As Gayle and I walked through the exhibit, it was the video clips the drew most of our attention, especially the films of the late John Ford.  In childhood, while I sat in front of the TV, Gayle was in the movie theater, watching his films. There’s a retrospective of Ford’s films in the DAM exhibit. A well-deserved one, both for the magnitude of his work (5 decades, 100 films), but also for his artistry. As the museum program notes, “Ford was inspired by the landscapes, characters, and dramas of nineteenth-century painters. In part by studying classic western American artists, Ford developed an artistry that elevated him to what he termed a “picture maker.’”


At the beginning of the exhibit, 19th century paintings were the focus, and Gayle was quite familiar with that genre as well. Our attention was drawn to George Catlin’s 1832 painting of Four Bears, Second Chief in Full Dress. Catlin claimed to be the first white man to paint Plains Indians. We might guess there are fewer cultural stereotypes in his work than what we see in the work of later generations, yet he was also viewing “the other”, the “exotic” ceremonial dress of Native chiefs. He painted hundreds of portraits, many of which are now in The Smithsonian.


C.M. Russell, a prolific late 19th century painter, is also represented in the exhibit, and a museum guard, noting Gayle's knowledgeable comments to me, advised us not to miss the colors in his painting in the next room. Yes, wonderful color, and it clearly shows the hazards of travel in the Old West, though I found myself idly wondering how they got so many people in one stagecoach. 


As we continued through the exhibit, I remembered how TV eventually gave me access to Ford's work after networks got the rights to broadcast classic films in the mid-50s.
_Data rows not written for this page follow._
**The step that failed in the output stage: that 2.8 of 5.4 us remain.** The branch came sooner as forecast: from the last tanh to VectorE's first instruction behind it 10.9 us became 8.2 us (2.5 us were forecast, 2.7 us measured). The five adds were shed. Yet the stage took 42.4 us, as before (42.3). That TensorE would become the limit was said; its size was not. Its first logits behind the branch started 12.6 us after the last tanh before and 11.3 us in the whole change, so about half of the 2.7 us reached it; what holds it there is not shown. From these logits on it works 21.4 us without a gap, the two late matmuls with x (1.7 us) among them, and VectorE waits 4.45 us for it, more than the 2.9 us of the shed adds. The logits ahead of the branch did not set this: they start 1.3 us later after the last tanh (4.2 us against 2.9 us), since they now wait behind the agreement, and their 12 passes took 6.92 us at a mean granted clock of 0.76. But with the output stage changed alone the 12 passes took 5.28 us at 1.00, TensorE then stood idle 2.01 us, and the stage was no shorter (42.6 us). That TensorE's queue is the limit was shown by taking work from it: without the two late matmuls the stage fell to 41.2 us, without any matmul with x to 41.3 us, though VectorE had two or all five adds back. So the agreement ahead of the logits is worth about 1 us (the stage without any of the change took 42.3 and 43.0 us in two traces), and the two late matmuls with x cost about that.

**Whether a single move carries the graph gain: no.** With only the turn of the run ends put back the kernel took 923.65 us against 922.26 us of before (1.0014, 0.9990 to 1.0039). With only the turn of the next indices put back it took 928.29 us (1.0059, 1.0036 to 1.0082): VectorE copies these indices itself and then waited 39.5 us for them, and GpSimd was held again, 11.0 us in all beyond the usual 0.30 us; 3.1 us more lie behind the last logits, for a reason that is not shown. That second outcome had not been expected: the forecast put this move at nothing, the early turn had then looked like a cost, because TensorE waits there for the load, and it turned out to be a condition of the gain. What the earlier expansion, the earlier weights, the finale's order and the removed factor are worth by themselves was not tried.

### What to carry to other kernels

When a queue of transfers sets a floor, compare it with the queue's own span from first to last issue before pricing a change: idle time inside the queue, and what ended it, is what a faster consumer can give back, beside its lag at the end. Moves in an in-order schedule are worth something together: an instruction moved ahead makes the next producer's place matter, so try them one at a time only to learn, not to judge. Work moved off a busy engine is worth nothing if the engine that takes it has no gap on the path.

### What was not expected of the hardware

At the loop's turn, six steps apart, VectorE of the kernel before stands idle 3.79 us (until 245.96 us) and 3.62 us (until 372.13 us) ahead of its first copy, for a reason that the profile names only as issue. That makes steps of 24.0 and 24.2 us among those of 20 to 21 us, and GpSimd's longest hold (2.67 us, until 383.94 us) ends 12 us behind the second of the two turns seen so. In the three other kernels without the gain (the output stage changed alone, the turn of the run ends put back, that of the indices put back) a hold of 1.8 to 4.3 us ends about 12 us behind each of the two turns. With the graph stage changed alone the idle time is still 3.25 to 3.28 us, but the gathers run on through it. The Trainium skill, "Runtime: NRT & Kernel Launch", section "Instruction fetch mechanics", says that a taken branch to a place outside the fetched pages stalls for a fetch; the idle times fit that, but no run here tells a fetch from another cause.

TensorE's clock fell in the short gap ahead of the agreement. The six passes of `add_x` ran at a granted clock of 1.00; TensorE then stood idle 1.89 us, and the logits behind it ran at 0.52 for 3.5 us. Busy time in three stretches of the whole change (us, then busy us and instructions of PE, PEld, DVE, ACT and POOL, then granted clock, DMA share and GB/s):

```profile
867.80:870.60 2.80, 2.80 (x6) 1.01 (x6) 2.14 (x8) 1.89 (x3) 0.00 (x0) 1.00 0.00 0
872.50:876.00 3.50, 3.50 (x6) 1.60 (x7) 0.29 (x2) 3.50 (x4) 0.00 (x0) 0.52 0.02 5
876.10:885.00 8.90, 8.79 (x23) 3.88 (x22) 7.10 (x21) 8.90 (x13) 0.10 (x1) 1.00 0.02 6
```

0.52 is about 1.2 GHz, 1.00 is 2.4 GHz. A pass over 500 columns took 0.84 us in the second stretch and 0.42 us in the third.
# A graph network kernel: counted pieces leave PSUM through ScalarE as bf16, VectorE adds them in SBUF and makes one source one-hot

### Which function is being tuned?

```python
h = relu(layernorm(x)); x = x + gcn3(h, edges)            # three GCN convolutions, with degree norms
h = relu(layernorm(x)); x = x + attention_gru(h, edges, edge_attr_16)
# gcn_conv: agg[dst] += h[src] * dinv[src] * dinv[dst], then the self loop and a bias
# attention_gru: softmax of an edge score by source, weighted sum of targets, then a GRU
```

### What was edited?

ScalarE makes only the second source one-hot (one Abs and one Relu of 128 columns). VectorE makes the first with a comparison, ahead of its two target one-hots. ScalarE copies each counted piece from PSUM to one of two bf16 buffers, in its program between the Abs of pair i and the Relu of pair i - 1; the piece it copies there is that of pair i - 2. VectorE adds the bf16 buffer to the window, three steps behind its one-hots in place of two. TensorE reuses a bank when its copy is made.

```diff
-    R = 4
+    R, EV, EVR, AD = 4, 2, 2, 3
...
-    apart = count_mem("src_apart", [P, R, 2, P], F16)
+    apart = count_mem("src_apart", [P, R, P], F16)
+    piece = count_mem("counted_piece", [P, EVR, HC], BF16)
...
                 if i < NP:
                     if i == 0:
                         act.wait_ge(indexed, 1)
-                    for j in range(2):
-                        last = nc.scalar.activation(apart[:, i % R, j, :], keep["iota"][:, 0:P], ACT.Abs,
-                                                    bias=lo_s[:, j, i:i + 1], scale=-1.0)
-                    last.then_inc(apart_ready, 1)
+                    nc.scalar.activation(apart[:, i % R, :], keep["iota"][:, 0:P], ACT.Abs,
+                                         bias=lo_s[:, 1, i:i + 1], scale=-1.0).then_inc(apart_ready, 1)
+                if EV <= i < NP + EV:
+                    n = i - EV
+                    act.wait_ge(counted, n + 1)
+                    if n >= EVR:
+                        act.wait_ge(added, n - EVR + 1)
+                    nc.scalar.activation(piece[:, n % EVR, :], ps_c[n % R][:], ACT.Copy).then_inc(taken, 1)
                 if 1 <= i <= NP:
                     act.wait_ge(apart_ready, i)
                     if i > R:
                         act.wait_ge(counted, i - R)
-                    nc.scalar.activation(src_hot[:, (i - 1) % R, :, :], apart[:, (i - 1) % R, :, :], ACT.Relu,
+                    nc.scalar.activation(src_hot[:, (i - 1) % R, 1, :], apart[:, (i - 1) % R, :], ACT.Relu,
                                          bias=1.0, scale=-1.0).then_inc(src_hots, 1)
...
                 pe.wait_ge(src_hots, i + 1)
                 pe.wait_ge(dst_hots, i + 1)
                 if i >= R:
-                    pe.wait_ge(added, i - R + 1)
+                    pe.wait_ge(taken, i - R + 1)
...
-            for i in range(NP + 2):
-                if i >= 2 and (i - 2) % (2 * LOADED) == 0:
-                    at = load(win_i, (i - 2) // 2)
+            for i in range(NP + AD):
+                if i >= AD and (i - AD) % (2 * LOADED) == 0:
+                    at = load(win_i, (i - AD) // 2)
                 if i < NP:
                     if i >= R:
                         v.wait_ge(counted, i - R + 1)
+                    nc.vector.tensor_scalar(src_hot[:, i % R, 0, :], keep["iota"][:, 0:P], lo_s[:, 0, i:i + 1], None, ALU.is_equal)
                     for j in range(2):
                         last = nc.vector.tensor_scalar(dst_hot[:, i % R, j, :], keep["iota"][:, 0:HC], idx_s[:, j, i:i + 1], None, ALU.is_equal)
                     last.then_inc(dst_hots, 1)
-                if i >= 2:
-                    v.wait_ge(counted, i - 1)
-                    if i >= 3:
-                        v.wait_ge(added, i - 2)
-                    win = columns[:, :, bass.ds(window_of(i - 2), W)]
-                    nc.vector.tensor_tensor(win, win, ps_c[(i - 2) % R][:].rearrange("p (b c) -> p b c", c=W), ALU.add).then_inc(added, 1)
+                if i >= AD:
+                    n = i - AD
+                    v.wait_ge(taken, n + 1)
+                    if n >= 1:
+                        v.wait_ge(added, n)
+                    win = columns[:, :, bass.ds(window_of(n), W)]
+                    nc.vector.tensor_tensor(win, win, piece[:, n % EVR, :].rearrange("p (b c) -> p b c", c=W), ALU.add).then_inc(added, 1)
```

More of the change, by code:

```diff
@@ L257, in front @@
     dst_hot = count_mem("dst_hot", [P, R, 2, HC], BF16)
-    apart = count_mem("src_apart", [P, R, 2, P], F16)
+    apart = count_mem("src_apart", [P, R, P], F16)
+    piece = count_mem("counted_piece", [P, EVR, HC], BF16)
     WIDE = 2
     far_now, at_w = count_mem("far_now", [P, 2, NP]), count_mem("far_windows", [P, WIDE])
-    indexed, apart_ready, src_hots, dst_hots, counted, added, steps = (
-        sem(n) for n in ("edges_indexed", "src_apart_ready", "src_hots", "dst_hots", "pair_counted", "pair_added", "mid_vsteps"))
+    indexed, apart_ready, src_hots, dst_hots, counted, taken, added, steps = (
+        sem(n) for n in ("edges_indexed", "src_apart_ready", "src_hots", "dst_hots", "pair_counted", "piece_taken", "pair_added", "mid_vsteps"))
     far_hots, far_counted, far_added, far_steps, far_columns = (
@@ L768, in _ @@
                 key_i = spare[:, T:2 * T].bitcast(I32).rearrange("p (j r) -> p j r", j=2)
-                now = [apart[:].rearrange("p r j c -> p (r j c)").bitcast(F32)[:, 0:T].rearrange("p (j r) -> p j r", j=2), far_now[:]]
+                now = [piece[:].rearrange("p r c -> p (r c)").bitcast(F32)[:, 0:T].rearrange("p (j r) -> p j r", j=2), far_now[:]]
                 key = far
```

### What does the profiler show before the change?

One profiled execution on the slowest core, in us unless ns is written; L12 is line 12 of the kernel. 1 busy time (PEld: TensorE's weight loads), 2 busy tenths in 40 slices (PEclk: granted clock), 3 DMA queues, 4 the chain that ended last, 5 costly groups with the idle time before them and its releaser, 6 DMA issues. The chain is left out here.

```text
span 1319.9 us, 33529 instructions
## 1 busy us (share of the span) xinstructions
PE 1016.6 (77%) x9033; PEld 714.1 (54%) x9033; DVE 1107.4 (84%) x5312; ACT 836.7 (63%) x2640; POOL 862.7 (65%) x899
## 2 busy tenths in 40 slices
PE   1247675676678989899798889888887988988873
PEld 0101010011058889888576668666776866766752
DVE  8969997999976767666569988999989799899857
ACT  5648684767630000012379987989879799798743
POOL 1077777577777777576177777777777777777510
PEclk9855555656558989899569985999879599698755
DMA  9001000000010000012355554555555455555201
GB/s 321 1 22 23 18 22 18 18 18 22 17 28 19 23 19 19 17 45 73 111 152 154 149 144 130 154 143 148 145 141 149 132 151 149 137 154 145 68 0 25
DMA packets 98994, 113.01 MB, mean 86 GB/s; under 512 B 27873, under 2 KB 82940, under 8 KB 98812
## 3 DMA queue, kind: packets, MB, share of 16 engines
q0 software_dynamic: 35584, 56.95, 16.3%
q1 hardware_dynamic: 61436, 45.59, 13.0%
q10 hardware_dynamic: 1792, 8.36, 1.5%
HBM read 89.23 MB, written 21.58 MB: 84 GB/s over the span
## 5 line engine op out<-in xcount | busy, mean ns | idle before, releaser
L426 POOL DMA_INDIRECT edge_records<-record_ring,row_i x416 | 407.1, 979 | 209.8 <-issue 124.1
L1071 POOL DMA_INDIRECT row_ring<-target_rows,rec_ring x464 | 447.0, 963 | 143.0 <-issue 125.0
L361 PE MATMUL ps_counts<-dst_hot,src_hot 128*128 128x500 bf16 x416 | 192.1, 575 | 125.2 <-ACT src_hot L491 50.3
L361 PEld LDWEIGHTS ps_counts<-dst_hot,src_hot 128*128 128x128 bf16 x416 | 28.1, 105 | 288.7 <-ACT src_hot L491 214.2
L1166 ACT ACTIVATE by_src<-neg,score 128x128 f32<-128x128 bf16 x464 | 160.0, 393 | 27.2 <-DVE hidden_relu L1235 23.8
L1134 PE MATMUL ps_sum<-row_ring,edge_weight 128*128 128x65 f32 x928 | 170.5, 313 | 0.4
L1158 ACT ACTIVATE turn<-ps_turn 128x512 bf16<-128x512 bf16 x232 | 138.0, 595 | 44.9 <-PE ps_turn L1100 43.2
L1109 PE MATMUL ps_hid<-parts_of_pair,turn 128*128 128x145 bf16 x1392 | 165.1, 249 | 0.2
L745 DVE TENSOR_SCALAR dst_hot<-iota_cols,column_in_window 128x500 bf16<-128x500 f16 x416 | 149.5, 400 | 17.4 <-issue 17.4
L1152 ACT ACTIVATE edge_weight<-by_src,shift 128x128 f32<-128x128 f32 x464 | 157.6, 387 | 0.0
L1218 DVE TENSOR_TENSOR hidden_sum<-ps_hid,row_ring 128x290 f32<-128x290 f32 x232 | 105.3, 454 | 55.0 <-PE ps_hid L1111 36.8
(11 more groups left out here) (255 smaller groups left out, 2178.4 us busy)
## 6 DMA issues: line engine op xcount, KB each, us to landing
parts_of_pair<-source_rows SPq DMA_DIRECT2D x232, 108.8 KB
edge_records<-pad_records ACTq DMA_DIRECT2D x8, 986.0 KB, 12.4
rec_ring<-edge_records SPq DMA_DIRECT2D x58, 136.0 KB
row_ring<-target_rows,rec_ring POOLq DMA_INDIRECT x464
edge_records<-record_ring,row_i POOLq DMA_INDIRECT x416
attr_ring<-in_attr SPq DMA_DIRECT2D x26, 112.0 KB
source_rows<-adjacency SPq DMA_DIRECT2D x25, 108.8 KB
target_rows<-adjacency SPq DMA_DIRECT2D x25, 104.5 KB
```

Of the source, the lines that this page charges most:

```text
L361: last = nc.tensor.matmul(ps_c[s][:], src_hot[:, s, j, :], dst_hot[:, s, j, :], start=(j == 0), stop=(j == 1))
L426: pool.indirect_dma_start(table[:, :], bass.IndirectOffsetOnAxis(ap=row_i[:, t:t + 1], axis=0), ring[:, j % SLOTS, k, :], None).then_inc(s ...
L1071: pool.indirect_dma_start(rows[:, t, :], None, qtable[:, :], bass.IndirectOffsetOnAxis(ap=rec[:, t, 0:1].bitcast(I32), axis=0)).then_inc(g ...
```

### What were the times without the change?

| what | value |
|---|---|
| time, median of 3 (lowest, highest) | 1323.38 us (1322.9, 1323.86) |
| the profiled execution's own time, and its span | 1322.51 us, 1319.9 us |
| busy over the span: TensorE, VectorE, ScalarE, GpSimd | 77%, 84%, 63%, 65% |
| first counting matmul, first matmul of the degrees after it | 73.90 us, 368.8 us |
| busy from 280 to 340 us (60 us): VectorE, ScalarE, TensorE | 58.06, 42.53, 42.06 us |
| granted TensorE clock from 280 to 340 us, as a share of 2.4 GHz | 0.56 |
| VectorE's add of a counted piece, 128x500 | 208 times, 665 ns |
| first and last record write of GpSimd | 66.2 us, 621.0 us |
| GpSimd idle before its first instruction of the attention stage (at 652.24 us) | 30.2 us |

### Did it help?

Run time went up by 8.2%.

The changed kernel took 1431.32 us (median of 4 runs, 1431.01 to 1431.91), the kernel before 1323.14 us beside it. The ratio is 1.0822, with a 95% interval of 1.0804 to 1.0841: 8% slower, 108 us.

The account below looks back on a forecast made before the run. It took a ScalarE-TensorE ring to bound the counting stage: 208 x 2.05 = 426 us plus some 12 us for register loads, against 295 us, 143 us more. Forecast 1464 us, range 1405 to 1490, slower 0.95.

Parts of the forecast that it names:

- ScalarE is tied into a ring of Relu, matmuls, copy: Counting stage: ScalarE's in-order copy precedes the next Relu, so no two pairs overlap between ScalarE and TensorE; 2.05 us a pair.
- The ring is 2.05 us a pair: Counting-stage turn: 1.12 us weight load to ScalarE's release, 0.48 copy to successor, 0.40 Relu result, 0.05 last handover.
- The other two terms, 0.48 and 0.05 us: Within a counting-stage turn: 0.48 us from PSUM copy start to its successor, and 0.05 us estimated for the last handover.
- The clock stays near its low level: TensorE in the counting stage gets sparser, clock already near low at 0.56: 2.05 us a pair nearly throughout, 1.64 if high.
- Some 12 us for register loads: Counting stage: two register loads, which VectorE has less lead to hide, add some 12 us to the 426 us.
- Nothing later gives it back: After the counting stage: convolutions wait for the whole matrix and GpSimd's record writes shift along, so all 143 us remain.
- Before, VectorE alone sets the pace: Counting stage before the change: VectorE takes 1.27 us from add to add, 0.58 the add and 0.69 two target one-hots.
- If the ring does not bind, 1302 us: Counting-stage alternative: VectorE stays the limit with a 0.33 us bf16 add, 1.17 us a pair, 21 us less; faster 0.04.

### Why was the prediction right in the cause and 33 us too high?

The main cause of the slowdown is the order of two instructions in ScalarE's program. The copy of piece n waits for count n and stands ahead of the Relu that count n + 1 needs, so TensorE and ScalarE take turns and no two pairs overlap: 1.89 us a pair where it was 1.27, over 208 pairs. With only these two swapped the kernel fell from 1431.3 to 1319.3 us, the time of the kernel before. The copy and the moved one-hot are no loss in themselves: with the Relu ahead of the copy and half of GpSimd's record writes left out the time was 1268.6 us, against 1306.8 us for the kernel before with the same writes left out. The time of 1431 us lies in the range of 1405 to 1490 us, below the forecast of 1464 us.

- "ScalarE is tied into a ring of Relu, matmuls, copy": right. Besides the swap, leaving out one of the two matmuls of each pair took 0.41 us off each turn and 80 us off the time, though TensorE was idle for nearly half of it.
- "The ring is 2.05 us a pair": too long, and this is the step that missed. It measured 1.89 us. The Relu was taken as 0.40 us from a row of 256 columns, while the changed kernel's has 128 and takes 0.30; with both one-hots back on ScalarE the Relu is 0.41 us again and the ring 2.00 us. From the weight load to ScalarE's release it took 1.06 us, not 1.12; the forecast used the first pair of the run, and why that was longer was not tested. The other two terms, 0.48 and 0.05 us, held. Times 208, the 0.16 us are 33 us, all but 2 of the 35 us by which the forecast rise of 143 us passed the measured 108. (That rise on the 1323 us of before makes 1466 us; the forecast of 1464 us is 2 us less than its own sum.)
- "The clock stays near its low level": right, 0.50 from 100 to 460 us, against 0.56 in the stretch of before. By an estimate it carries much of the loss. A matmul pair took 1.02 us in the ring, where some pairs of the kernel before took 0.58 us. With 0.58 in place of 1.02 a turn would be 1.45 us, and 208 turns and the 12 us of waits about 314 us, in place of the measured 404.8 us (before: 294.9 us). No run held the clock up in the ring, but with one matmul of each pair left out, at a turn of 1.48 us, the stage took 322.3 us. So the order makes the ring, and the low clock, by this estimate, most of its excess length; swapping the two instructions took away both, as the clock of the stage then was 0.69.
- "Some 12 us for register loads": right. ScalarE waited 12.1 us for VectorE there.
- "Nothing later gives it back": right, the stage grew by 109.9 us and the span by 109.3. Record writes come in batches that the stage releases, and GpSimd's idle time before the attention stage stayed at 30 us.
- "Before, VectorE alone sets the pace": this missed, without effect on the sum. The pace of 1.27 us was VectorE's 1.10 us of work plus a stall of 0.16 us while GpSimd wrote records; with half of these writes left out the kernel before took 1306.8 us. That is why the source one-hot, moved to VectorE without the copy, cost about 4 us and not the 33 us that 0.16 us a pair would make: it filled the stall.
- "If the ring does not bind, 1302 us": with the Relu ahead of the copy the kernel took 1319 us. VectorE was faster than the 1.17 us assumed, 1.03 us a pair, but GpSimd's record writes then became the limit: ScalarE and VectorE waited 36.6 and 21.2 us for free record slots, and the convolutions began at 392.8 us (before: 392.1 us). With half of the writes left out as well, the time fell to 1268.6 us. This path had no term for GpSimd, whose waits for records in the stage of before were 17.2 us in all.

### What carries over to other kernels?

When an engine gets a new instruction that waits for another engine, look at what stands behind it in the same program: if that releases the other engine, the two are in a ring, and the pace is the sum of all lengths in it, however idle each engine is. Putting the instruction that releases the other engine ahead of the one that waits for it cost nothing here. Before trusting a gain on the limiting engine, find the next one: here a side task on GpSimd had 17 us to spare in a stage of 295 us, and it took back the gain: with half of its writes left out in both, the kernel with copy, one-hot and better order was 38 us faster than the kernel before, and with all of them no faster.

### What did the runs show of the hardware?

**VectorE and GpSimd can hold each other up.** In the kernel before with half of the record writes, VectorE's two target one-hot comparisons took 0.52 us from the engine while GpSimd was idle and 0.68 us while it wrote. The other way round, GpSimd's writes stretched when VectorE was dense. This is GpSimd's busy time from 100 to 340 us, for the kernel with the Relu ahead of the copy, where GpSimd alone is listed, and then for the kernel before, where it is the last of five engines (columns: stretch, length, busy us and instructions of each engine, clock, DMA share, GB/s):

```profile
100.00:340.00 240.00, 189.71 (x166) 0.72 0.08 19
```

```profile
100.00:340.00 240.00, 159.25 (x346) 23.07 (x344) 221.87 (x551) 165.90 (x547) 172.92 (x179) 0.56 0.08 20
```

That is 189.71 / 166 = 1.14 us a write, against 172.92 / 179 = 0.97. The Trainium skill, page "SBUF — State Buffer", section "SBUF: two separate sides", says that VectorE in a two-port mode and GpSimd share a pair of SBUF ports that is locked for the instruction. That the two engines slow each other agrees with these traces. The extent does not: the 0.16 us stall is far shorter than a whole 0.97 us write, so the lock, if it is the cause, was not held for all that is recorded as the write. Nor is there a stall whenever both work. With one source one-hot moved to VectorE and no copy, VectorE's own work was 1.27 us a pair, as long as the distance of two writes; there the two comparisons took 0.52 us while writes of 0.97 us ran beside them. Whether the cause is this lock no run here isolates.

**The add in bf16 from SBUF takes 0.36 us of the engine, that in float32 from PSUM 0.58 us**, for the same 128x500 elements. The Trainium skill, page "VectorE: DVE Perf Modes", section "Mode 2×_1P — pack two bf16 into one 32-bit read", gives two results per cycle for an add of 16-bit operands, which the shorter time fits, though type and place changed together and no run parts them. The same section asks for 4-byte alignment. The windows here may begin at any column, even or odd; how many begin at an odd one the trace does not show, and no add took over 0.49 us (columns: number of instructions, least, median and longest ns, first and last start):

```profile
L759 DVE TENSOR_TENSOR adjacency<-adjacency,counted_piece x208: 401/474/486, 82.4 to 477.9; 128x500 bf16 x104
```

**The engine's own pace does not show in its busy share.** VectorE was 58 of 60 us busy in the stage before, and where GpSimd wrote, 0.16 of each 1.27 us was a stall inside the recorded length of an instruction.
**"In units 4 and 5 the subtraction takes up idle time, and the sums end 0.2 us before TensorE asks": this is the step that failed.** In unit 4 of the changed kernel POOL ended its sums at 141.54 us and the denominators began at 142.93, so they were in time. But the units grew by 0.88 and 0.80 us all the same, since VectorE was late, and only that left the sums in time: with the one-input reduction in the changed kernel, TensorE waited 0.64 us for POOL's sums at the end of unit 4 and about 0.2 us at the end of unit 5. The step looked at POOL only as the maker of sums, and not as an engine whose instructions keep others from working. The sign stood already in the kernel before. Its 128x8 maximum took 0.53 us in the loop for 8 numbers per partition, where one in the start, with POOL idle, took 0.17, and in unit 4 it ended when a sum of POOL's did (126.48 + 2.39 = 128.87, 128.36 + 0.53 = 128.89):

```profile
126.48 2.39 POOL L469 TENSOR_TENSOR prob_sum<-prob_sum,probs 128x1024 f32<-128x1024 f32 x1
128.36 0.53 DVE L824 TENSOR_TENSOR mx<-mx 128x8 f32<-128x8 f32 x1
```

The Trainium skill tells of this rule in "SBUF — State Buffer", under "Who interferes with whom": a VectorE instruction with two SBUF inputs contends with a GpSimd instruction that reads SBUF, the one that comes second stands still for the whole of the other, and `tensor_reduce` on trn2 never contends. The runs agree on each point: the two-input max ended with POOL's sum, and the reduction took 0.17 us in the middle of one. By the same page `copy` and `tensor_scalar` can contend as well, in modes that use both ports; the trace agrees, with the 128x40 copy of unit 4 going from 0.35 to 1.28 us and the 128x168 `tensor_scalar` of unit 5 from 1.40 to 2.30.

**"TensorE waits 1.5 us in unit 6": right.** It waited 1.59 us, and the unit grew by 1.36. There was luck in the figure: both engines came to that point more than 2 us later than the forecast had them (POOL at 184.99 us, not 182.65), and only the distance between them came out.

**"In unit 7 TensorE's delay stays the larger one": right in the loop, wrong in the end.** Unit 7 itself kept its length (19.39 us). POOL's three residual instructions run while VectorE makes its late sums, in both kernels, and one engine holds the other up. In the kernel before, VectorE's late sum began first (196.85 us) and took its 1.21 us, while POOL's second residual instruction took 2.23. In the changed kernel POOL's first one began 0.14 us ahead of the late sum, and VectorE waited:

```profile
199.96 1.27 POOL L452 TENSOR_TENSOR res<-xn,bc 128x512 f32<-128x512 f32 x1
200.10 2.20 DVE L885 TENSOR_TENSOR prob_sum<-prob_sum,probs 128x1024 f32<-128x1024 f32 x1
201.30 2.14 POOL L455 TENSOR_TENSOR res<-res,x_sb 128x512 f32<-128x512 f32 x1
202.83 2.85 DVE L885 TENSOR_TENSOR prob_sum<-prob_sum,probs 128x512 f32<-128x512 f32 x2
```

The titles blur in memory; no doubt I followed along with the stories, only dimly aware of who the director was and the cinematic genius he revealed in his work. Yet, last week as I watched the clips selected for this exhibit, I saw what a breath-taking scene composer Ford was. In particular, scenes from The Searchers (1956), considered one of the greatest Westerns of all time, and The Man Who Shot Liberty Valance (1962) show this artistry.  I wondered if back in the day, my unconscious also picked up a sense of good picture composition as I watched them. If so, thank you, John Ford. The beginning of this clip from The Searchers illustrates his genius with composition.

Two great morality Westerns with lonely, courageous heroes— High Noon (1952) and Shane (1953), are given their due. This theater marquis for High Noon reminded me of those pre-digital days when we watched everything on a big screen, in relative silence, with hundreds of others.  Gayle and I watched video clips, along with one of Giant (1956), which featured the iconic James Dean just before his tragic early death. This film, based on a novel by Edna Ferber, deals with racism and the politics of wealth and oil in Texas. A foreshadowing of the 1960s, waiting in the wing. 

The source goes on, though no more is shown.